Idahow is the Executive Director of the Organization for Refugee and Immigrant Success. They run a program called Fresh Start Farms, which connects New Hampshire refugees with an opportunity to use their farming skills here in America.

This space will be their first store.

Credit Sara Plourde, NHPR

“This would be our main door,” says Idahow. “We’d be selling food here. A community room there, office space for our program manager and then we’d be going down the other side of the building, where we have additional operations.”

Even during the pandemic, Fresh Start Farms has more than a dozen refugees working on farms in Concord and Dunbarton.

One goal of the organization, says Idahow, is to connect people with the foods they need locally. The other goal is to help the farmers themselves. 

Credit Peter Biello/NHPR
Mukhtar Idahow, Executive Director of the Organization for Refugee and Immigrant Success, which runs the Fresh Start Farms program.

“A lot of our communities, depending on where they are from, have faced trauma back home,” he says. “This is a safe environment in which the organization that facilitates the process is led by someone of color.”
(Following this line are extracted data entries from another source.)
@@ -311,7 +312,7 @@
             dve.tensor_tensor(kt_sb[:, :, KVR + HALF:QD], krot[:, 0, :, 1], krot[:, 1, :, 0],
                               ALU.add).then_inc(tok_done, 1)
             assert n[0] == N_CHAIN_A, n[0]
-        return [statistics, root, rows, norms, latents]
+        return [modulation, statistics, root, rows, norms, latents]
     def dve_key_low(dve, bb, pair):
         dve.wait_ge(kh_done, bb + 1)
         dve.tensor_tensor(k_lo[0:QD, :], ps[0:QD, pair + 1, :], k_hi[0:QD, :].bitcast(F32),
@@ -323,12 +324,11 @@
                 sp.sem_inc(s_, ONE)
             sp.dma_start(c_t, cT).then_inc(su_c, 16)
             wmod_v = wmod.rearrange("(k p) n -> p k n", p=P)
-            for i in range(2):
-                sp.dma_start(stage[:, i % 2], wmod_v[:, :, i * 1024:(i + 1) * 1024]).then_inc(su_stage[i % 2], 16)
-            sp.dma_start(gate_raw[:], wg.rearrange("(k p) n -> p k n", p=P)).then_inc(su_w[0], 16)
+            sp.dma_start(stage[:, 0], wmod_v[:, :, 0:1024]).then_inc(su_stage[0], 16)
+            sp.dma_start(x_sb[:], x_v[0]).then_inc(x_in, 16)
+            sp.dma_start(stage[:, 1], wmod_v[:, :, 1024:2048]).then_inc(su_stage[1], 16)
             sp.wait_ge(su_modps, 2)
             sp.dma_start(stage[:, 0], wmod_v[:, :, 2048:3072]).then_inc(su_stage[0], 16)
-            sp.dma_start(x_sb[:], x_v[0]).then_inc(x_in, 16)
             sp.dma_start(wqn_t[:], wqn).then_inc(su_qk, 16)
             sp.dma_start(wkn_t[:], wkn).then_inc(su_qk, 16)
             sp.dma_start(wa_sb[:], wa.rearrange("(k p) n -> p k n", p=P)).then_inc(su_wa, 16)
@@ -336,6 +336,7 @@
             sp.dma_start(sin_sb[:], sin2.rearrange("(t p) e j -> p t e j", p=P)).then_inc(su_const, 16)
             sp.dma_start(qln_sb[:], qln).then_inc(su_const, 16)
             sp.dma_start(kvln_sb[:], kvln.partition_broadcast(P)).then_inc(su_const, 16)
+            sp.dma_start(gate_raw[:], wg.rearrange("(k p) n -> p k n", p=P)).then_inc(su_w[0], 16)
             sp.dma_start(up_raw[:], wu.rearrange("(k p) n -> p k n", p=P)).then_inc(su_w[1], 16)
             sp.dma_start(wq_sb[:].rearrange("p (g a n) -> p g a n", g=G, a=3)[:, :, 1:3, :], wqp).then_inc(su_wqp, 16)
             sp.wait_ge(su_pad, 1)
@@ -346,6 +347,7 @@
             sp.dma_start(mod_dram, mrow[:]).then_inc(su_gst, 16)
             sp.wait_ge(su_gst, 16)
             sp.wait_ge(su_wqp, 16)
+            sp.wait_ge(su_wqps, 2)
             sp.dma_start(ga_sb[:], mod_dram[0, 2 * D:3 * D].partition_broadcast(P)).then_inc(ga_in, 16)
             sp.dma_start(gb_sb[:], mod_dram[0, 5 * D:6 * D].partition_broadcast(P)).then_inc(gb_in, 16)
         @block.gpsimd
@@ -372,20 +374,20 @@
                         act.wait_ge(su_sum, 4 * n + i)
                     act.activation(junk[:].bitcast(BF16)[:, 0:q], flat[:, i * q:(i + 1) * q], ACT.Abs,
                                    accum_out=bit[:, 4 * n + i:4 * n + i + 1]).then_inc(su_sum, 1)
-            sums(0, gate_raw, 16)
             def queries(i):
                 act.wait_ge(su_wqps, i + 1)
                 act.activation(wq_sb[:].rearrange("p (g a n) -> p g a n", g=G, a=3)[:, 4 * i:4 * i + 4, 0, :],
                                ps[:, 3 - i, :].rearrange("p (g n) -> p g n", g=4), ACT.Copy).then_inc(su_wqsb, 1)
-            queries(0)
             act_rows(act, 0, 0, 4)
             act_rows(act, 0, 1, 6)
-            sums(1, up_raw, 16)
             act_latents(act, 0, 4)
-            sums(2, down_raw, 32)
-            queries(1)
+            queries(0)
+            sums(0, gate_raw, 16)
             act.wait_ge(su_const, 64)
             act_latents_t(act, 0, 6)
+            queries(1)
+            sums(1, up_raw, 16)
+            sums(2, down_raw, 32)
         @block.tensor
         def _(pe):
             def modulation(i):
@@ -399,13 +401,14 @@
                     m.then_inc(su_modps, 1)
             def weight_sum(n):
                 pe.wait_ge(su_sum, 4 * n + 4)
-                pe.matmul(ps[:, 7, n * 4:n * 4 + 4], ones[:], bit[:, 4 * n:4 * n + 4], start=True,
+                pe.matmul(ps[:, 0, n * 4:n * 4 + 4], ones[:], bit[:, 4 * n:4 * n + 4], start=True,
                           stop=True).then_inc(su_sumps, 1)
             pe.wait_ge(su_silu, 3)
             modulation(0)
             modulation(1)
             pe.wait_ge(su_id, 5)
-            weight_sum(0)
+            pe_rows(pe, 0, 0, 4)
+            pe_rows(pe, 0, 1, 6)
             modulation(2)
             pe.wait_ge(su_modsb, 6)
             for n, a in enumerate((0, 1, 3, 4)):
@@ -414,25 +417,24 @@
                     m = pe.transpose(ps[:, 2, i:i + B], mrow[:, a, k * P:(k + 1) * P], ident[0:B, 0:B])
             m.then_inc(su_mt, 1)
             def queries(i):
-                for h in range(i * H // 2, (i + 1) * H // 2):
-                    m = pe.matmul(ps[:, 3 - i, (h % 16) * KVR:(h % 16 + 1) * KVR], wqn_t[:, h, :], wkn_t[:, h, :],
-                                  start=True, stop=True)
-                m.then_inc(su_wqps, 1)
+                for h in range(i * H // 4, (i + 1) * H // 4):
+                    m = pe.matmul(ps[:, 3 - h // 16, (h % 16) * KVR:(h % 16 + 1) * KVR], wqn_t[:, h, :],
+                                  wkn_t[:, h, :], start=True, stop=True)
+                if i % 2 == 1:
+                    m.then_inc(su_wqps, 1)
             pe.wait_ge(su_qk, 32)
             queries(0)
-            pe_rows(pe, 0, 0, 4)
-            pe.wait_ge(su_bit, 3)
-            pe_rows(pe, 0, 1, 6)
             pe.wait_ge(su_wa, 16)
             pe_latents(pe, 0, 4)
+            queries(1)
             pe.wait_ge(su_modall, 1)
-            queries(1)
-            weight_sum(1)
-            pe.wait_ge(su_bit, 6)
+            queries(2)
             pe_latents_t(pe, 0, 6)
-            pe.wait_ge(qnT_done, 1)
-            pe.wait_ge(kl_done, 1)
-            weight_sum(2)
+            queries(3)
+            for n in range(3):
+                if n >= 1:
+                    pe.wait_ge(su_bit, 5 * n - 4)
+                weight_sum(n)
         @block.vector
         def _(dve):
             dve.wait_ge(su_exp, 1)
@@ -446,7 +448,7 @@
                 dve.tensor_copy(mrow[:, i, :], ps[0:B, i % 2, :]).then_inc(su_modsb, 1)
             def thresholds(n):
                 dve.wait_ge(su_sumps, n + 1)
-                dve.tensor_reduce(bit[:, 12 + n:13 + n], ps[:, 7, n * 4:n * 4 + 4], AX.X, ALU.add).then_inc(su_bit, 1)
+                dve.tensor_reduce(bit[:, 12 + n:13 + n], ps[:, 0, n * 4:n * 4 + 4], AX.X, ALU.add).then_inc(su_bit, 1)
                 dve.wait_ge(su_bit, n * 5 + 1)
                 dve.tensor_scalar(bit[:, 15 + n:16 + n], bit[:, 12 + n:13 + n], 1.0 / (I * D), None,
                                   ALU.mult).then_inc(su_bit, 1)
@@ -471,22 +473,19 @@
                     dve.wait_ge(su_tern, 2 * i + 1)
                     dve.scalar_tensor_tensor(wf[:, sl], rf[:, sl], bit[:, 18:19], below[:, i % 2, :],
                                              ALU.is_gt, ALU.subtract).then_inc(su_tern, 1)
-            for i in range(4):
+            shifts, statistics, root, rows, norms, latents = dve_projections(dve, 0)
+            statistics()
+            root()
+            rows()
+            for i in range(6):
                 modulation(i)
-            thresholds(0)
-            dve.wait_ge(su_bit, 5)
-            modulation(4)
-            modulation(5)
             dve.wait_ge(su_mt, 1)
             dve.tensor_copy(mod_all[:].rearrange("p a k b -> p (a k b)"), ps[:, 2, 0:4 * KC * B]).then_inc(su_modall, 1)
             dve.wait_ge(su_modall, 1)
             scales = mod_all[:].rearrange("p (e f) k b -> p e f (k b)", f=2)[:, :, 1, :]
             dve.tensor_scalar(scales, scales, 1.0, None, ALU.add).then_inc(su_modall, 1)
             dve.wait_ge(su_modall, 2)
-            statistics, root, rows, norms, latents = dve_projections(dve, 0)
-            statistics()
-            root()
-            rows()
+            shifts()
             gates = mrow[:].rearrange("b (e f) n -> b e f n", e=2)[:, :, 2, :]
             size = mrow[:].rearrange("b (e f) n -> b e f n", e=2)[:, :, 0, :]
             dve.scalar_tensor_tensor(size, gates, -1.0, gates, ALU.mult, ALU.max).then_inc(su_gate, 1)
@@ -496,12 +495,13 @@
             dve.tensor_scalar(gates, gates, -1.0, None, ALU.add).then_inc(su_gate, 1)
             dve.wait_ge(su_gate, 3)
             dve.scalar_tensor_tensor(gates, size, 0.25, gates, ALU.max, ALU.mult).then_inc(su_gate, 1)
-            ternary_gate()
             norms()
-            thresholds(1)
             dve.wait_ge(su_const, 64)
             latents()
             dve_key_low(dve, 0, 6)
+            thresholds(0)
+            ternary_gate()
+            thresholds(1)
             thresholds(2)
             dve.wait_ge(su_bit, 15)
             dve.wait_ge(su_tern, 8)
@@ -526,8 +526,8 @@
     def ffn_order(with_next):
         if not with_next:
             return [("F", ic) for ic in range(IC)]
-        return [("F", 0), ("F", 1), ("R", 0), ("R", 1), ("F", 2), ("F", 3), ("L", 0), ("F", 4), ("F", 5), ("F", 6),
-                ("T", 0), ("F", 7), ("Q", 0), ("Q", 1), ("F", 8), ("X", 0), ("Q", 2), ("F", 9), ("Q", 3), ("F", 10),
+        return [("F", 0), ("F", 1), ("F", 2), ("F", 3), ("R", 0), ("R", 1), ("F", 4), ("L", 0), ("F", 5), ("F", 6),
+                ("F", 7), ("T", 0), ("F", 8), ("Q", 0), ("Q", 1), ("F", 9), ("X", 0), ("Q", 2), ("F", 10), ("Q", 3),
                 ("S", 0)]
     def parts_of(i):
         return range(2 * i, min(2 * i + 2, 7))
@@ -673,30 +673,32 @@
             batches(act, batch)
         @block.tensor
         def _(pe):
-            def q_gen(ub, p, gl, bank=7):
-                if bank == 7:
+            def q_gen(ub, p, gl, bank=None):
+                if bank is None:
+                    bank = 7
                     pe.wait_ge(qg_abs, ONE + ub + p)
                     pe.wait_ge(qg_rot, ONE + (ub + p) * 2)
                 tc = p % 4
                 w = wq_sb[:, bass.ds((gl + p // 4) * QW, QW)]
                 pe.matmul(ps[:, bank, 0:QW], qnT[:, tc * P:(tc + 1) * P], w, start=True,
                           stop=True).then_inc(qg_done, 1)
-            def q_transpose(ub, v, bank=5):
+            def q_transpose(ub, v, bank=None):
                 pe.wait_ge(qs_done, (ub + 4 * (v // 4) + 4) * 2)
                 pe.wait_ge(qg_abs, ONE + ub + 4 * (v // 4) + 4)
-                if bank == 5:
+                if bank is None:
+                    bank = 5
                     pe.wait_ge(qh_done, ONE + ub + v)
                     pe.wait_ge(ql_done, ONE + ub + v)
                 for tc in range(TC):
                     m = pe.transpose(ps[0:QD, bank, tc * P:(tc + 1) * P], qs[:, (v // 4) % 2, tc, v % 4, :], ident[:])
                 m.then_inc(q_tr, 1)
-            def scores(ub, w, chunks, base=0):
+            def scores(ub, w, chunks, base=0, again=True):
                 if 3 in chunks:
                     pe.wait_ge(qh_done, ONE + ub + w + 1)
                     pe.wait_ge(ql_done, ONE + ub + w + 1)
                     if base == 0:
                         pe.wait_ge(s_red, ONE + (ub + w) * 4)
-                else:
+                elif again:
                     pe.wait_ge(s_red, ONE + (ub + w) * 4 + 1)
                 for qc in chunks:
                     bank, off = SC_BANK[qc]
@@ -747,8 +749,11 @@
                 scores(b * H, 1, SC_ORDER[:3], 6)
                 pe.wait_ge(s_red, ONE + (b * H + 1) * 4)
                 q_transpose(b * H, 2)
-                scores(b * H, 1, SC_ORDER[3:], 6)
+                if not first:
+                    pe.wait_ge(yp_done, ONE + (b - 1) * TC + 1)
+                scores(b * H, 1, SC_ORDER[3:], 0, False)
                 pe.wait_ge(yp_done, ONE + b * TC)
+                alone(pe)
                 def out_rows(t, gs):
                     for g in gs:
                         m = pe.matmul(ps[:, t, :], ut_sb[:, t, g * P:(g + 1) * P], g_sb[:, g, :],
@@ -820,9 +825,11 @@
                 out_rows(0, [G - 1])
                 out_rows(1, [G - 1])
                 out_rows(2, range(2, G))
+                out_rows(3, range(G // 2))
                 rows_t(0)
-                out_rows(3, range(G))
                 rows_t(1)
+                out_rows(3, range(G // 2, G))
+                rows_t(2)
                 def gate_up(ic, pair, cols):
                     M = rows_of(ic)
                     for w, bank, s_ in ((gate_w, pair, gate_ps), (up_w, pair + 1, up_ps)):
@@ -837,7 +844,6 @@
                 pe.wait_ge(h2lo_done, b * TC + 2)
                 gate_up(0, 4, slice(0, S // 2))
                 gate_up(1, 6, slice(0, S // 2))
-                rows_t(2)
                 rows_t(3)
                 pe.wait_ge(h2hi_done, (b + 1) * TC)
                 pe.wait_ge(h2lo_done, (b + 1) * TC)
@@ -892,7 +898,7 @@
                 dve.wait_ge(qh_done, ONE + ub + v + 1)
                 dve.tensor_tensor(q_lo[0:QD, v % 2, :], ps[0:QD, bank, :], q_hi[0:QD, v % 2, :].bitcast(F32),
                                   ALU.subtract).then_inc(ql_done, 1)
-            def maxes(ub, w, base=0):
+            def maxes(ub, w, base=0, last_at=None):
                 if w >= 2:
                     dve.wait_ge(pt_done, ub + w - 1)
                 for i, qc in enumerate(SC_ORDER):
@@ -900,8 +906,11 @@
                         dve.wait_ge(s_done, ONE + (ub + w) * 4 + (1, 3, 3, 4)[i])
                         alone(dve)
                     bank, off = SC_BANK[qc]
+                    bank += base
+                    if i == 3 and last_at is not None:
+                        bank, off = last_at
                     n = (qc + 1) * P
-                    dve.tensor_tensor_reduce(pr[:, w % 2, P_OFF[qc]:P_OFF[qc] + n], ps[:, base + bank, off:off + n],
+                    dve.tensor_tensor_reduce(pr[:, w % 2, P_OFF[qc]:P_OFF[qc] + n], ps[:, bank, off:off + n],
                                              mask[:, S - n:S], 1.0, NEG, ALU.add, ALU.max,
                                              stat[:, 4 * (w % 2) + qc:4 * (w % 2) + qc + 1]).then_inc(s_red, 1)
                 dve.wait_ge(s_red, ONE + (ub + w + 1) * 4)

Idahow says some of the Somali refugees he works with live with traumatic memories of the Civil War there: having family members raped, killed, or taken away from them. 

“So how to move from that to a whole different life is difficult,” he says. “And the way to do that is, people open opportunity for them.”

Idahow says that opportunity is more than just economic. He says it’s socially and psychologically beneficial to feel control over your economic future, but also to be in a safe place where you can talk to people who may have experienced similar traumatic events.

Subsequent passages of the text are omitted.